#SparkUI | Explore Tumblr posts and blogs

govindhtech · 6 months ago

Text

Built-In Spark UI: Real-Time Job Tracking For Spark Batches

Dataproc Serverless: More rapid, simpler, and intelligent. To provide new features that further improve the speed, ease of use, and intelligence of Dataproc Serverless.

Elevate your Spark experience with:

Native query execution: Take use of the new Native query execution in the Premium tier to see significant speed improvements.

Using Spark UI for smooth monitoring: With a built-in Spark UI that is accessible by default for all Spark batches and sessions, you can monitor task progress in real time.

Investigation made easier: Troubleshoot batch operations from a single “Investigate” page that automatically filters logs by errors and shows all the important metrics highlighted.

Using Gemini for proactive autotuning and supported troubleshooting: Allow Gemini to reduce malfunctions and adjust performance by analyzing past trends. Utilize Gemini-powered insights and suggestions to swiftly address problems.

Accelerate your Spark jobs with native query execution

By enabling native query execution, you may significantly increase the performance of your Spark batch tasks in the Premium tier on Dataproc Serverless Runtimes 2.2.26+ or 1.2.26+ without requiring any modifications to your application.Image Credit To Google Cloud

In the experiments using queries taken from the TPC-DS and TPC-H benchmarks, this new functionality in the Dataproc Serverless Premium tier increased the query performance by around 47%.

The 1TB GCS Parquet data and queries produced from the TPC-DS and TPC-H standards serve as the foundation for the performance findings. Since these runs do not meet all of the standards of the TPC-DS standard and the TPC-H standard specification, they cannot be compared to published TPC-DS standard and TPC-H standard results.

Use the native query execution qualifying tool to get started right away. It will make it simple to find tasks that qualify and calculate possible performance improvements. Once the batch tasks on the list have been identified for native query execution, you may activate it to speed up the operations and perhaps save money.

Seamless monitoring with Spark UI

Are you sick and weary of battling to manage and build up persistent history server (PHS) clusters for the sole purpose of debugging your Spark batches? Wouldn’t it be simpler to see the Spark UI in real-time without having to pay for the history server?

Up until recently, establishing and maintaining a separate Spark persistent history server was necessary for tracking and debugging Spark activities in Dataproc Serverless. Importantly, the history server has to be set up for every batch run. Otherwise, the batch job’s study of the open-source user interface would not be possible. Additionally, switching between apps was sluggish in the open-source user interface.

It have clearly heard you. It present Dataproc Serverless’s completely managed Spark UI, which simplifies monitoring and troubleshooting.

In both the Standard and Premium levels of Dataproc Serverless, the Spark UI is integrated and accessible immediately for any batch job and session at no extra cost. Just submit your task, and you can immediately begin using the Spark UI to analyze performance in real time.

Accessing the Spark UI

The “VIEW SPARK UI” link is located in the upper right corner.Image Credit To Google Cloud

With detailed insights into your Spark job performance, the new Spark UI offers the same robust functionality as the open-source Spark History Server. Browse active and finished applications with ease, investigate jobs, stages, and tasks, and examine SQL queries to have a thorough grasp of how your application is being executed. Use thorough execution information to diagnose problems and identify bottlenecks quickly.
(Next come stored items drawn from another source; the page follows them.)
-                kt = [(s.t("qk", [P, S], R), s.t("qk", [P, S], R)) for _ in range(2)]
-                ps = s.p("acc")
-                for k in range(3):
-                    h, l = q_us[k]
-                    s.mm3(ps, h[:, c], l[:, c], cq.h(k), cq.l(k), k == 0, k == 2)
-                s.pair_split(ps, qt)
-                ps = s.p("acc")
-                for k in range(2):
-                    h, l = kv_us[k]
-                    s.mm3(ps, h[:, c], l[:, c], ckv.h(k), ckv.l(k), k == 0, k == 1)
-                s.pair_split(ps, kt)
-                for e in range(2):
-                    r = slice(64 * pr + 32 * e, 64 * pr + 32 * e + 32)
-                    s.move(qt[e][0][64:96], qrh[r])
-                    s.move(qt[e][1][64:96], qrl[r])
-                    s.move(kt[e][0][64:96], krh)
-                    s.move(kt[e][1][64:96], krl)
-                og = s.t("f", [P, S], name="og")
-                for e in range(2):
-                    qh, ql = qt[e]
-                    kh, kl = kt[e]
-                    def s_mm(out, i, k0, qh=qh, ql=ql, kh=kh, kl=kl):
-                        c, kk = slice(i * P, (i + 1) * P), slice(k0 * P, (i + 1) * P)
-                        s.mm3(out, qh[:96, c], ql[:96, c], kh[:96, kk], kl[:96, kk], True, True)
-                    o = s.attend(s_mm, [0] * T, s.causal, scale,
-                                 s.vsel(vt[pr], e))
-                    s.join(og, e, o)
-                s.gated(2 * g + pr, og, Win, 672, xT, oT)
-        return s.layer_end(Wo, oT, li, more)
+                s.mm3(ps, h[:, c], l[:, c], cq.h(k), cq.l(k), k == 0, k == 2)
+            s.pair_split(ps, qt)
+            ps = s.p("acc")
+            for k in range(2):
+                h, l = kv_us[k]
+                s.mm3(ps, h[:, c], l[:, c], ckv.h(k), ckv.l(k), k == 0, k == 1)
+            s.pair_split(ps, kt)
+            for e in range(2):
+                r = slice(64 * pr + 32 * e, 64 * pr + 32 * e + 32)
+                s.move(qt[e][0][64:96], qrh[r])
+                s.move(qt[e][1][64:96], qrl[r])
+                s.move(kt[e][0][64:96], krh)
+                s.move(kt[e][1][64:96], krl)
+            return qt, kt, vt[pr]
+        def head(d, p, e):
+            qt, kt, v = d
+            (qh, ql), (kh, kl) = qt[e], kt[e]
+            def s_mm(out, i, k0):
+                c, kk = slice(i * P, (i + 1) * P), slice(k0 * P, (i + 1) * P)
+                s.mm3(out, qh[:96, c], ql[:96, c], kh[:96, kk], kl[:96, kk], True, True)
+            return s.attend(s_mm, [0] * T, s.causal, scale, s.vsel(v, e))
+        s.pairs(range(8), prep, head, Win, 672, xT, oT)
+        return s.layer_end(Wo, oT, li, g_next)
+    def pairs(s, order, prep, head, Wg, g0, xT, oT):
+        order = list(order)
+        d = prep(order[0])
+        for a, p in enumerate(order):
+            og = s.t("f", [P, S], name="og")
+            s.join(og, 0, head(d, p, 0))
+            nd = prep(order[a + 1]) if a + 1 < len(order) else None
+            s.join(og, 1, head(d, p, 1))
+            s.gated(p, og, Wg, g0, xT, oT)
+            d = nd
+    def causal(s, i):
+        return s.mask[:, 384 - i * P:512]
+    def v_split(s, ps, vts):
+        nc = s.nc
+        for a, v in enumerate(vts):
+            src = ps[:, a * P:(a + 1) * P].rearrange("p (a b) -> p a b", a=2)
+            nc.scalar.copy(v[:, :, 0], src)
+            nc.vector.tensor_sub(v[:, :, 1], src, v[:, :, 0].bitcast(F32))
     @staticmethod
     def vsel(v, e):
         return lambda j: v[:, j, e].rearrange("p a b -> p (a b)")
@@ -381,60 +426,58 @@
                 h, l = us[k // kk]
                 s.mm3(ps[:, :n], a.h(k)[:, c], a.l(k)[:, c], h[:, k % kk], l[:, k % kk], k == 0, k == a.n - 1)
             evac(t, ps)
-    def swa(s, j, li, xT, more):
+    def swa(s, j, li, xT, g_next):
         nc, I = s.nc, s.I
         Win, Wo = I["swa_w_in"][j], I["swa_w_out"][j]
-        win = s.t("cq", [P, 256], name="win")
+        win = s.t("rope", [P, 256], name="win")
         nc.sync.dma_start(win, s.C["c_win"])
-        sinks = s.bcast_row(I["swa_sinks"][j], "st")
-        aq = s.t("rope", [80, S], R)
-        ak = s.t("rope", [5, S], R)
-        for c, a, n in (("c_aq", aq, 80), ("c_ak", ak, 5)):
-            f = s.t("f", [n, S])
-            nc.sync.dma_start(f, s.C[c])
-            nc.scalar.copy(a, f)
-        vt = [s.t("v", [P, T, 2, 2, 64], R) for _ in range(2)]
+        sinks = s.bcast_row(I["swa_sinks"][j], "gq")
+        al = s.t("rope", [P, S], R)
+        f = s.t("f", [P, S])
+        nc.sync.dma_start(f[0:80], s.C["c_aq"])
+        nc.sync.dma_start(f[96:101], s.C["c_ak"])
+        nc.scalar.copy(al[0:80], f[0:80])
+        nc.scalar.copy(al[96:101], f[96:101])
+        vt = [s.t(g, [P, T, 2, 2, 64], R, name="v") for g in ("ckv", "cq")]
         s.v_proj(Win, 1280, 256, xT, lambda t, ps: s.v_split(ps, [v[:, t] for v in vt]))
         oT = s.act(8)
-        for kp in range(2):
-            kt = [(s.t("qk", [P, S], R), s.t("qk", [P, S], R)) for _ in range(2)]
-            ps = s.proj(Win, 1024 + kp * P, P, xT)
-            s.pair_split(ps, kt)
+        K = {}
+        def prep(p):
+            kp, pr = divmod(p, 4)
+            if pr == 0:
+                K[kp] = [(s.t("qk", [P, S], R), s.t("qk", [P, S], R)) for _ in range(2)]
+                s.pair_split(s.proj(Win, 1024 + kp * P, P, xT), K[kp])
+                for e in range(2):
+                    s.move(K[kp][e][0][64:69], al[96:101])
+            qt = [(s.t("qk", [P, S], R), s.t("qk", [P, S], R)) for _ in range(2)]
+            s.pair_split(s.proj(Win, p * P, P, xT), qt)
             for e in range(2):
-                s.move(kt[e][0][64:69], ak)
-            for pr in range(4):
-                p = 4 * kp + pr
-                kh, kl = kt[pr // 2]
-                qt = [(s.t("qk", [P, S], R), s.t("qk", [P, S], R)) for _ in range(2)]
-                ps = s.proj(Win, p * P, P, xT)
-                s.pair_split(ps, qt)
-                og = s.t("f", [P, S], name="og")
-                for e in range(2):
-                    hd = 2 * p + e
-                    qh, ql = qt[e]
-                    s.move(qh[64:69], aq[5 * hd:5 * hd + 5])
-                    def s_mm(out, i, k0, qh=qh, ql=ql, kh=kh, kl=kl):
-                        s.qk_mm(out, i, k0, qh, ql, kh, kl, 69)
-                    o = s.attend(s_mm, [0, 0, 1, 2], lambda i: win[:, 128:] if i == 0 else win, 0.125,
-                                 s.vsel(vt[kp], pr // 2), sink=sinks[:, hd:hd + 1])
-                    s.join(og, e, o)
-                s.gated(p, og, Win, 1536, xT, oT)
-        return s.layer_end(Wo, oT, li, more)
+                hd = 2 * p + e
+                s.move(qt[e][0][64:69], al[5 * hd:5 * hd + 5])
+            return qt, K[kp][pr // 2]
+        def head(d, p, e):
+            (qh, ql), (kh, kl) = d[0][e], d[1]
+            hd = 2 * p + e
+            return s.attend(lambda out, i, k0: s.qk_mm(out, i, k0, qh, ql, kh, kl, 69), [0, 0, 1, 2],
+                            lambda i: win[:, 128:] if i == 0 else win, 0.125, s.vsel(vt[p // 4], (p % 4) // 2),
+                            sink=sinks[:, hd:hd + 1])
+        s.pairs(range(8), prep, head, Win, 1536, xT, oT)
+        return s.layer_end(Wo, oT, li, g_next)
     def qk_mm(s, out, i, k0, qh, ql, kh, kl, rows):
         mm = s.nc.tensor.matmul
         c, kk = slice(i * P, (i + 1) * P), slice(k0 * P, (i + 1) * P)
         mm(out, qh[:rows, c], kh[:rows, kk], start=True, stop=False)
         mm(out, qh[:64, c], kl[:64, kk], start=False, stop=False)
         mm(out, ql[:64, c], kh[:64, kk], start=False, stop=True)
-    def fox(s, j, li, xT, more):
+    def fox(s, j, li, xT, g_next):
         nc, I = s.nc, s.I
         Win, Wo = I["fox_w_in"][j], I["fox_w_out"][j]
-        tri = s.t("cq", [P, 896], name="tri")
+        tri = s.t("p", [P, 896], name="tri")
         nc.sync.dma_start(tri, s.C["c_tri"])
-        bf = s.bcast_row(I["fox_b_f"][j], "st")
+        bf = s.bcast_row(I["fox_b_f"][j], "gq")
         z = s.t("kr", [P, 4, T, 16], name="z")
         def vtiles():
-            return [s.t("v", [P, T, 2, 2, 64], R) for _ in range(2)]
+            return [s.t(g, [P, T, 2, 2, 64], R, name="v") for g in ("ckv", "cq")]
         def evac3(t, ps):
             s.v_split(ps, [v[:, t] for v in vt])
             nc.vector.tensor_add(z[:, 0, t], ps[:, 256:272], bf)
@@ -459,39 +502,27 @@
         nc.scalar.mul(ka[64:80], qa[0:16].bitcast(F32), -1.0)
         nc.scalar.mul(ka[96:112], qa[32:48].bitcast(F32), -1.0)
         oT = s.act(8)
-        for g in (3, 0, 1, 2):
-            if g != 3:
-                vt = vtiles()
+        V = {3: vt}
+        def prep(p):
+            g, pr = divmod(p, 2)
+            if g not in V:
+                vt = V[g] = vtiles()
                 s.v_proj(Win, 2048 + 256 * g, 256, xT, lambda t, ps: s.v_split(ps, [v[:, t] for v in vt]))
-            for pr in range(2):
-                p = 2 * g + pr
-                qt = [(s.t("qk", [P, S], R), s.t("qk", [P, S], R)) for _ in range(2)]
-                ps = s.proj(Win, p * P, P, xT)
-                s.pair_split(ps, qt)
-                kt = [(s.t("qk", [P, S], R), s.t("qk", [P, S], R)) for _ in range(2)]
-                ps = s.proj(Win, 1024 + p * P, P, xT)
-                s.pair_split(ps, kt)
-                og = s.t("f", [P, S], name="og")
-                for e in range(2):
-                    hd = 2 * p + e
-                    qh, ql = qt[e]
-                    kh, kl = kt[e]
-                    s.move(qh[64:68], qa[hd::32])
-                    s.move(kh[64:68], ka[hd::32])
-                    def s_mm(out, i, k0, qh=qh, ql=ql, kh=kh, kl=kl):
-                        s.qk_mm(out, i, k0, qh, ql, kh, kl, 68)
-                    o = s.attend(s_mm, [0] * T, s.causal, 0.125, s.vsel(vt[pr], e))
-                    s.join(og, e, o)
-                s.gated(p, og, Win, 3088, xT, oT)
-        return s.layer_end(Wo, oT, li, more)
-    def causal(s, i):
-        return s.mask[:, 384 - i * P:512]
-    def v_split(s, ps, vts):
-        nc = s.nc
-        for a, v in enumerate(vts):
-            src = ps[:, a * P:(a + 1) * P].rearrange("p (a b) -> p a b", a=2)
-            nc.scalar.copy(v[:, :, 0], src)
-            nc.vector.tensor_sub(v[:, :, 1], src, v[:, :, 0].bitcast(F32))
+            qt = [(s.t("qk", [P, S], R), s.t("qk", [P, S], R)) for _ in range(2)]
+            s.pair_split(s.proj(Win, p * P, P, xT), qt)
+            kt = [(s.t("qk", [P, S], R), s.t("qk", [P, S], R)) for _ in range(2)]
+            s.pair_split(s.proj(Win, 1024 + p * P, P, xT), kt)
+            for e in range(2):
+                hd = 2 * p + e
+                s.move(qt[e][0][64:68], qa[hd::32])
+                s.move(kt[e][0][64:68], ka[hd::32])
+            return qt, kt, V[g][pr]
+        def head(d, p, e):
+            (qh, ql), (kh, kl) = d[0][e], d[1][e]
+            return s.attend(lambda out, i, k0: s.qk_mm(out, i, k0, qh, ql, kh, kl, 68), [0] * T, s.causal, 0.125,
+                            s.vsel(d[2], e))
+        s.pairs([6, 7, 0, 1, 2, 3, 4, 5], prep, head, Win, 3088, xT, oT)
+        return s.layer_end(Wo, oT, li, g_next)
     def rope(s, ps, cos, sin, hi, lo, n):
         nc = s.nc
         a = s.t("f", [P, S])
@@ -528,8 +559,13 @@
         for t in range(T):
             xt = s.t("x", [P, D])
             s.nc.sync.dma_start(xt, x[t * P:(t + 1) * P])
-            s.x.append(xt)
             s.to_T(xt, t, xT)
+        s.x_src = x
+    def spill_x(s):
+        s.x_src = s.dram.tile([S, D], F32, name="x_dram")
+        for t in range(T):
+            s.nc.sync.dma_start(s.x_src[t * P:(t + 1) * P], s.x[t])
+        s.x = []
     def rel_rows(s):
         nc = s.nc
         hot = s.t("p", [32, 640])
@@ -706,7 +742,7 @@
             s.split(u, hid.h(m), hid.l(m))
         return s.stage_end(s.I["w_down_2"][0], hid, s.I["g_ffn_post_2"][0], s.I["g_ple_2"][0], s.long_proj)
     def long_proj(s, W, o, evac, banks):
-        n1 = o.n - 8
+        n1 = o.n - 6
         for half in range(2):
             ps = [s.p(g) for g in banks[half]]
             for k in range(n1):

The ‘Executors’ page offers direct connections to the relevant logs in Cloud Logging for even more in-depth investigation, enabling you to look into problems pertaining to certain executors right away.

If you have previously set up a Persistent Spark History Server, you may still see it by clicking the “VIEW SPARK HISTORY SERVER” link.

Streamlined investigation (Preview)

You may get immediate diagnostic highlights gathered in one location with the new “Investigate” option in the Batch details page.

The key metrics are automatically shown in the “Metrics highlights” area, providing you with a comprehensive view of the state of your batch task. If you want more metrics, you have the option to design a custom dashboard.Image Credit To Google Cloud

A widget called “Job Logs” displays the logs sorted by mistakes underneath the metrics highlights, allowing you to quickly identify and fix issues.

Proactive autotuning and assisted troubleshooting with Gemini (Preview)

Finally, when submitting your batch job setups, Gemini in BigQuery may assist simplify the process of optimizing hundreds of Spark attributes. Gemini can eliminate the need to go through many gigabytes of logs in order to debug the operation if it fails or runs slowly.

Enhance performance: Gemini may automatically adjust your Dataproc Serverless batch tasks’ Spark settings for optimum dependability and performance.

Simplify troubleshooting: By selecting “Ask Gemini” for AI-powered analysis and help, you may rapidly identify and fix problems with sluggish or unsuccessful tasks.